Work required = Copy out each line in the listing below where the word "right" appears.

Given data =

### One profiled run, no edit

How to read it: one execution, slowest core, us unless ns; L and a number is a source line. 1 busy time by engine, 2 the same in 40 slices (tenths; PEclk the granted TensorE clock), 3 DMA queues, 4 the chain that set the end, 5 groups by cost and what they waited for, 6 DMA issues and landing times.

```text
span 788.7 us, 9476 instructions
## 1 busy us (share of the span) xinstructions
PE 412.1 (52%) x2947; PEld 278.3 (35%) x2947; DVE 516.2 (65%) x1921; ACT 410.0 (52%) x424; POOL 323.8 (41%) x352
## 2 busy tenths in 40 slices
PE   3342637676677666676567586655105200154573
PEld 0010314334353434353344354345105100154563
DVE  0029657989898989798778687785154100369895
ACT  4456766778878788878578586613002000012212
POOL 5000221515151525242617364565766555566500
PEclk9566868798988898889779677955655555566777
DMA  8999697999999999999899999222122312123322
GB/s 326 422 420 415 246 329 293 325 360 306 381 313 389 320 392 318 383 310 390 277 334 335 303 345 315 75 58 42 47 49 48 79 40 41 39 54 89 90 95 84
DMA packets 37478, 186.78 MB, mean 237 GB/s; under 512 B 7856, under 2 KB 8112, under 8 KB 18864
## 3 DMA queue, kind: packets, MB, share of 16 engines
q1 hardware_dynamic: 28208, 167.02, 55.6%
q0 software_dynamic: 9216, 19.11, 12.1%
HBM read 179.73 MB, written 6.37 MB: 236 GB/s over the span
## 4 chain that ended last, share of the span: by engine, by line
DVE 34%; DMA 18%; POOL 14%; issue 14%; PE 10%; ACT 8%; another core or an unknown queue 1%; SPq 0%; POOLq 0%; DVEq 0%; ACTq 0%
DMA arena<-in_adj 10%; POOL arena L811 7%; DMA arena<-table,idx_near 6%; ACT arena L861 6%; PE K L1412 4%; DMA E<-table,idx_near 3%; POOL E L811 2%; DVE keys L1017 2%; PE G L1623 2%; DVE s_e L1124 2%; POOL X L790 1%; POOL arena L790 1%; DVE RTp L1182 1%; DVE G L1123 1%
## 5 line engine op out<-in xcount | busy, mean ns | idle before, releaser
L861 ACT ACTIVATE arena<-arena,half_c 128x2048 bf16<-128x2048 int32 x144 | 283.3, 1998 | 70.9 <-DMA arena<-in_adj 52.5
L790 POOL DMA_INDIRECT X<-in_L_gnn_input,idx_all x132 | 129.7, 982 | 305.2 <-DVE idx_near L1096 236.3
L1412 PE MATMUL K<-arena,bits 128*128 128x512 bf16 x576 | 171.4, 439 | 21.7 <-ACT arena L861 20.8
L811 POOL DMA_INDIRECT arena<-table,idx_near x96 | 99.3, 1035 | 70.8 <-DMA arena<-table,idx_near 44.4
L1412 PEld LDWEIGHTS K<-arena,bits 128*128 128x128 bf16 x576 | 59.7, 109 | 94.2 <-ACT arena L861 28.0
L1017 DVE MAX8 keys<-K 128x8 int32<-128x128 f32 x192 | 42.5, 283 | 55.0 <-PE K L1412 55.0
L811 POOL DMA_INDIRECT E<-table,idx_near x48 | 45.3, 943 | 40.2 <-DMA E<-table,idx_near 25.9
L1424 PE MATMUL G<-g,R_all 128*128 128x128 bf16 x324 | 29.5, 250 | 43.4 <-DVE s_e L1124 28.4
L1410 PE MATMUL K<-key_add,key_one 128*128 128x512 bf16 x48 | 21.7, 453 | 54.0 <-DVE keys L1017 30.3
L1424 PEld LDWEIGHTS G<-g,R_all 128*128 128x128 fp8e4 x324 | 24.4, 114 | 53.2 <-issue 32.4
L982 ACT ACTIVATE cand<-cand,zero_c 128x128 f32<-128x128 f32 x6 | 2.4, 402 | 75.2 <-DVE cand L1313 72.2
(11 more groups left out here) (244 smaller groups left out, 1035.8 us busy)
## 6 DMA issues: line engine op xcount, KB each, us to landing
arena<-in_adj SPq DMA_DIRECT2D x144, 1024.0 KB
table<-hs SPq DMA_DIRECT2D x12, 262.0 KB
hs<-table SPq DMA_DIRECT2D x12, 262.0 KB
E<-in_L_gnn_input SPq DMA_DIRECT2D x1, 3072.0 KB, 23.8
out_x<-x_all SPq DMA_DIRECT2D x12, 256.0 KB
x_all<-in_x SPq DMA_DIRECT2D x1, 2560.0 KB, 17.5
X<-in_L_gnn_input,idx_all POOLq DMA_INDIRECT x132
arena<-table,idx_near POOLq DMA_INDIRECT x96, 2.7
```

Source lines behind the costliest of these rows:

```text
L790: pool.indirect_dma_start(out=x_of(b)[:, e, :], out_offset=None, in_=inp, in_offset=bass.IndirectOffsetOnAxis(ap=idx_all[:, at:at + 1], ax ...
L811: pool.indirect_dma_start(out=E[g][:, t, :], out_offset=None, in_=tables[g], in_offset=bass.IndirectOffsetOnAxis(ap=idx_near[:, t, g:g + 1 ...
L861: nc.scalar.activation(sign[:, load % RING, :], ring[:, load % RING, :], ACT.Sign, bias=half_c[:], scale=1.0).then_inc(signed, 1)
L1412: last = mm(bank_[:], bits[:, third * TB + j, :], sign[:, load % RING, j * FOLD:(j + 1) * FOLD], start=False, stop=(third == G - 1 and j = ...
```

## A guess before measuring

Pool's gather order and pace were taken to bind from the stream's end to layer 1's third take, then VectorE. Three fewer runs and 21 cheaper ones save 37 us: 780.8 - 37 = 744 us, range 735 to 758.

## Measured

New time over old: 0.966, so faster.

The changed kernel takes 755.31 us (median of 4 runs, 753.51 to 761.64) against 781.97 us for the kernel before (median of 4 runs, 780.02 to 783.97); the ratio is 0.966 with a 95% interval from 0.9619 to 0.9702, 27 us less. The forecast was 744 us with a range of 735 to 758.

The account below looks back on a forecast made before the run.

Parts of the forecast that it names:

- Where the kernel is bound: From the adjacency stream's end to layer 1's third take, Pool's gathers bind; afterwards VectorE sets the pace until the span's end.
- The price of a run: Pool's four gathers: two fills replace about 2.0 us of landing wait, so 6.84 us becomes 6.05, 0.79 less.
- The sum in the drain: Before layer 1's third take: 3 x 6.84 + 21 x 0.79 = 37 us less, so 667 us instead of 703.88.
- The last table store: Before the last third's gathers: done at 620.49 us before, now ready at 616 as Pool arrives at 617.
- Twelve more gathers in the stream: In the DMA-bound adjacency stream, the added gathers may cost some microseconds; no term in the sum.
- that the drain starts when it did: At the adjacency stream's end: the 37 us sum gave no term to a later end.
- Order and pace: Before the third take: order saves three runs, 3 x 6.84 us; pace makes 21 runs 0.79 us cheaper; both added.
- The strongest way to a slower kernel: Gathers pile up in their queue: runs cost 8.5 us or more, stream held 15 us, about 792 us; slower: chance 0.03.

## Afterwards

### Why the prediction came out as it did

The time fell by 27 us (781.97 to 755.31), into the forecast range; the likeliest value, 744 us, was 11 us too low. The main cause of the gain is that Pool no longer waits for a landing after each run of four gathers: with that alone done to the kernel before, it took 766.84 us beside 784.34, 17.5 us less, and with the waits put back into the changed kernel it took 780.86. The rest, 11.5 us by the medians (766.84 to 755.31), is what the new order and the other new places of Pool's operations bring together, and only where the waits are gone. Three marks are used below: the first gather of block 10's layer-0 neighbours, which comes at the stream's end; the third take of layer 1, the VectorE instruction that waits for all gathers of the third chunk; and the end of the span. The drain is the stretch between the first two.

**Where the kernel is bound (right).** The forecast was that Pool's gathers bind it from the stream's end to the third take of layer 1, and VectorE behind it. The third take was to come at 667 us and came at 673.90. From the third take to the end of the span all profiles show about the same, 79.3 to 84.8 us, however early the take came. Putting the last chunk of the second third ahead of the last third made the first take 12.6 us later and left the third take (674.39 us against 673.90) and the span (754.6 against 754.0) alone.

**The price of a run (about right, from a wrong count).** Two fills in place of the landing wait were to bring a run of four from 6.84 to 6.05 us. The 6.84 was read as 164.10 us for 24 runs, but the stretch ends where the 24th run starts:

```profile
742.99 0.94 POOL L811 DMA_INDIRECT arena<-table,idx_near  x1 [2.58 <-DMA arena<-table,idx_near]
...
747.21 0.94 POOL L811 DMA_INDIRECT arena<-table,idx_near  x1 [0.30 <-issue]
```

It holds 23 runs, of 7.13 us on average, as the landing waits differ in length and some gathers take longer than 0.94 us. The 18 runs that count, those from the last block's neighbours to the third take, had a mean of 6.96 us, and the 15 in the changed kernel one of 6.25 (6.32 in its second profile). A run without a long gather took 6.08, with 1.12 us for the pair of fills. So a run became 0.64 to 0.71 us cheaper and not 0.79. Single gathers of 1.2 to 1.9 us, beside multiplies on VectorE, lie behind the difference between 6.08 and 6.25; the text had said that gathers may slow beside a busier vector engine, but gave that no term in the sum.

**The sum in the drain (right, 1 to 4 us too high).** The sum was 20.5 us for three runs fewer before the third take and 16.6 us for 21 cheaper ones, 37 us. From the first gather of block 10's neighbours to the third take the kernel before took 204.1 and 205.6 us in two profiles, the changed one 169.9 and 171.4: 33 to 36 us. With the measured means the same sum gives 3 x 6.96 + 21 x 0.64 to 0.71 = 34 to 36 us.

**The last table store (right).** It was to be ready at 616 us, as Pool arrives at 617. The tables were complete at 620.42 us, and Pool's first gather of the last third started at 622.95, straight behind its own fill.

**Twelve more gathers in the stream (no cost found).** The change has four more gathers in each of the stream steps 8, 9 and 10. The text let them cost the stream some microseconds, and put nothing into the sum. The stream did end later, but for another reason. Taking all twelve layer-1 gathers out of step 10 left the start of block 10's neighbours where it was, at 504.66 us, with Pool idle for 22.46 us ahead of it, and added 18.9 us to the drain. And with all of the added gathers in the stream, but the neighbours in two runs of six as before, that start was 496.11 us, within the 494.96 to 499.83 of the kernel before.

Solved problem =
**Where the kernel is bound (right).** The forecast was that Pool's gathers bind it from the stream's end to the third take of layer 1, and VectorE behind it. The third take was to come at 667 us and came at 673.90. From the third take to the end of the span all profiles show about the same, 79.3 to 84.8 us, however early the take came. Putting the last chunk of the second third ahead of the last third made the first take 12.6 us later and left the third take (674.39 us against 673.90) and the span (754.6 against 754.0) alone.
**The price of a run (about right, from a wrong count).** Two fills in place of the landing wait were to bring a run of four from 6.84 to 6.05 us. The 6.84 was read as 164.10 us for 24 runs, but the stretch ends where the 24th run starts:
**The sum in the drain (right, 1 to 4 us too high).** The sum was 20.5 us for three runs fewer before the third take and 16.6 us for 21 cheaper ones, 37 us. From the first gather of block 10's neighbours to the third take the kernel before took 204.1 and 205.6 us in two profiles, the changed one 169.9 and 171.4: 33 to 36 us. With the measured means the same sum gives 3 x 6.96 + 21 x 0.64 to 0.71 = 34 to 36 us.
**The last table store (right).** It was to be ready at 616 us, as Pool arrives at 617. The tables were complete at 620.42 us, and Pool's first gather of the last third started at 622.95, straight behind its own fill.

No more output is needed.